[Problem to solve]: From the first line through the line containing "if n == N_MAX", transcribe the records exactly and include no other lines.

[Task input]:

• • • • • • •

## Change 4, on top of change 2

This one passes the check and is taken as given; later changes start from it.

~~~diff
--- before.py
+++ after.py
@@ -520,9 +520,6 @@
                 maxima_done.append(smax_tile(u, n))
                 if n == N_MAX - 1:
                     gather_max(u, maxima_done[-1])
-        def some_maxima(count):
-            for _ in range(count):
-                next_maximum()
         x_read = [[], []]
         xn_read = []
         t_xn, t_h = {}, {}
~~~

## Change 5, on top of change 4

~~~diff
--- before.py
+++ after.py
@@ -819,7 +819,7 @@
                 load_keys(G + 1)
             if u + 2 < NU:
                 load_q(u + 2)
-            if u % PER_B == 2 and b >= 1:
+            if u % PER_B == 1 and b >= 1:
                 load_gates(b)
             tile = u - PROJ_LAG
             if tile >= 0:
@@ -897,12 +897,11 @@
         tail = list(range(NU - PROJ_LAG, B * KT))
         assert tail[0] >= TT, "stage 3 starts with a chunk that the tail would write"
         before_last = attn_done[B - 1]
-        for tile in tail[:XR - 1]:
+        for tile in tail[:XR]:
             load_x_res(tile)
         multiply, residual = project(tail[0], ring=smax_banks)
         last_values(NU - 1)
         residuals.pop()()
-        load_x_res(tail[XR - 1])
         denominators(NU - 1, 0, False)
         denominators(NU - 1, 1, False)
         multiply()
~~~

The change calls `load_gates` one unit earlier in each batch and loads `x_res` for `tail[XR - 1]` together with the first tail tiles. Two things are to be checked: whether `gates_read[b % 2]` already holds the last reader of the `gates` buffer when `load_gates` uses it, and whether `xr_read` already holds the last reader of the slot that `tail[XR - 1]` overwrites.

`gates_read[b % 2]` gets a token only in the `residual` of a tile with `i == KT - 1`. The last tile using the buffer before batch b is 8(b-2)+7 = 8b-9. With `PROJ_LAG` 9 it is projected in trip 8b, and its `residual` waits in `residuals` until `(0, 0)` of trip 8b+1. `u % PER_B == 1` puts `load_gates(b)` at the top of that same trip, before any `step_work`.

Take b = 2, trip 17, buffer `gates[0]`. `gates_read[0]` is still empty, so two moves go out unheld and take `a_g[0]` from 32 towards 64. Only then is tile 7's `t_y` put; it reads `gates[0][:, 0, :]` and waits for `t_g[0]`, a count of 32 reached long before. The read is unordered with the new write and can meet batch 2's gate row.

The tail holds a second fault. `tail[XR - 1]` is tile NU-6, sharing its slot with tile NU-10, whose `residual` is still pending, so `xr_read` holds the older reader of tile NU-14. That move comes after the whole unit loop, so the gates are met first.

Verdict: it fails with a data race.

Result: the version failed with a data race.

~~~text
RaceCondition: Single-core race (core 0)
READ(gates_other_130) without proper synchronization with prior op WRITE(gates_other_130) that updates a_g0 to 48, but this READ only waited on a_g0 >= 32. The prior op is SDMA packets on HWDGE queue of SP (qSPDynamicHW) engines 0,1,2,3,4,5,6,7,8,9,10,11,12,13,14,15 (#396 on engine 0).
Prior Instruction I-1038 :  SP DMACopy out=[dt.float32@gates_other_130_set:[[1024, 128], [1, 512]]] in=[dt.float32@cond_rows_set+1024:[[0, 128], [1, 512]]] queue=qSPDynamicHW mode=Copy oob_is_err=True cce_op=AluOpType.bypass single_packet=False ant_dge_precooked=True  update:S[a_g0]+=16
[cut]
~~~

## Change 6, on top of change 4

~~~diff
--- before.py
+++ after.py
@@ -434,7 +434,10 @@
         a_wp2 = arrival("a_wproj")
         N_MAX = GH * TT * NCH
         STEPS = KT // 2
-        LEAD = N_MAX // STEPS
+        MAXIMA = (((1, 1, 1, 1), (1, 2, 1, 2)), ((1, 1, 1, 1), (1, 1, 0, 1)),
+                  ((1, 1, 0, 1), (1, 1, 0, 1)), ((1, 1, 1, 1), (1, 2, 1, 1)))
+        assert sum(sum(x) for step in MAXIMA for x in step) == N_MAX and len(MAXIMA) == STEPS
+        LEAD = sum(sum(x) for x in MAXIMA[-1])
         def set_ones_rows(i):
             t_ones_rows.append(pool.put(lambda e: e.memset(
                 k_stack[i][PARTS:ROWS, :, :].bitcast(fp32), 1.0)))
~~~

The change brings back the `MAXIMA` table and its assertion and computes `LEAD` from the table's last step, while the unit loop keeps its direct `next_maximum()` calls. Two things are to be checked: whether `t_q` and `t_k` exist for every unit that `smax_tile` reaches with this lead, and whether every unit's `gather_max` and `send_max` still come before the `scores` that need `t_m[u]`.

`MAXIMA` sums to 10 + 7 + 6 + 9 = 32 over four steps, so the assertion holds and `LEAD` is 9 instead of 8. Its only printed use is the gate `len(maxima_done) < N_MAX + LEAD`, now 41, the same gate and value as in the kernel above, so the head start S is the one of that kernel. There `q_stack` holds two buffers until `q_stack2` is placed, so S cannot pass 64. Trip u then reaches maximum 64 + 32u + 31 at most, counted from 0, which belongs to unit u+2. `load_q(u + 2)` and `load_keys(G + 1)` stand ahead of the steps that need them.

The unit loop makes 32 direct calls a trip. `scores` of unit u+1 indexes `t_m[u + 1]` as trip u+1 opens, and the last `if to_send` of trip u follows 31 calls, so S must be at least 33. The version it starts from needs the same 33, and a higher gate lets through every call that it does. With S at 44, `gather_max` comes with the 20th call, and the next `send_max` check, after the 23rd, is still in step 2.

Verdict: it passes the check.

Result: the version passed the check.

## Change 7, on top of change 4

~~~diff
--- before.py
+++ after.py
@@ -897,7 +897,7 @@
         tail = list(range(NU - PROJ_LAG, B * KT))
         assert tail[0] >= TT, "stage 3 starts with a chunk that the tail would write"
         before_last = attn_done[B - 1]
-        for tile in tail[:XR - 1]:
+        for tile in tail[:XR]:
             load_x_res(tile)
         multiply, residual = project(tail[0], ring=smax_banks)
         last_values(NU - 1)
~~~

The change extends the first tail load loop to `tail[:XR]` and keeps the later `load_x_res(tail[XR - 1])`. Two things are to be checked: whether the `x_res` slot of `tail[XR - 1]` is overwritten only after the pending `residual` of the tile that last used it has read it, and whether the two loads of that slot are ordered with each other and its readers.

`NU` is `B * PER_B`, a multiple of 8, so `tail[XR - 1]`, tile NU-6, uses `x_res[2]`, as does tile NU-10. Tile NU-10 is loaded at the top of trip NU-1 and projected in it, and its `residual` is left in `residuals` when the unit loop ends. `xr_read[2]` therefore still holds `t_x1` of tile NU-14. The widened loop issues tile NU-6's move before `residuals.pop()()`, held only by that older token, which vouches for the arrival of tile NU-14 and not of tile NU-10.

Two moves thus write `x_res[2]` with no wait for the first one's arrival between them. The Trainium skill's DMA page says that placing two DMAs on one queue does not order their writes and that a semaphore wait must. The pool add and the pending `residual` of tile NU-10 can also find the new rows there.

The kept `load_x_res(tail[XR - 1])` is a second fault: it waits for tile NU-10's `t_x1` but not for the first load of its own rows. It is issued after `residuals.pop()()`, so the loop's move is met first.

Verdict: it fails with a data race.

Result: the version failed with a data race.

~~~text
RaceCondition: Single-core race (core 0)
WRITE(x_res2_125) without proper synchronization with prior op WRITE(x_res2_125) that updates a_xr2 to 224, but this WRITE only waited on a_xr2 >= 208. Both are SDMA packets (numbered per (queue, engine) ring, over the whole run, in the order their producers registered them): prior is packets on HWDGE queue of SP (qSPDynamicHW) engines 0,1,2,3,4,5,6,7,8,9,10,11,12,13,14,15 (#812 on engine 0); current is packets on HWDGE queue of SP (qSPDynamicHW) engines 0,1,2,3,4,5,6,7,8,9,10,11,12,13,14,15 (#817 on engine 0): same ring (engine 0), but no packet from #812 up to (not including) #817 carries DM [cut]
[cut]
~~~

• • • • • • •

[Written answer]:
## Change 4, on top of change 2

This one passes the check and is taken as given; later changes start from it.

~~~diff
--- before.py
+++ after.py
@@ -520,9 +520,6 @@
                 maxima_done.append(smax_tile(u, n))
                 if n == N_MAX - 1:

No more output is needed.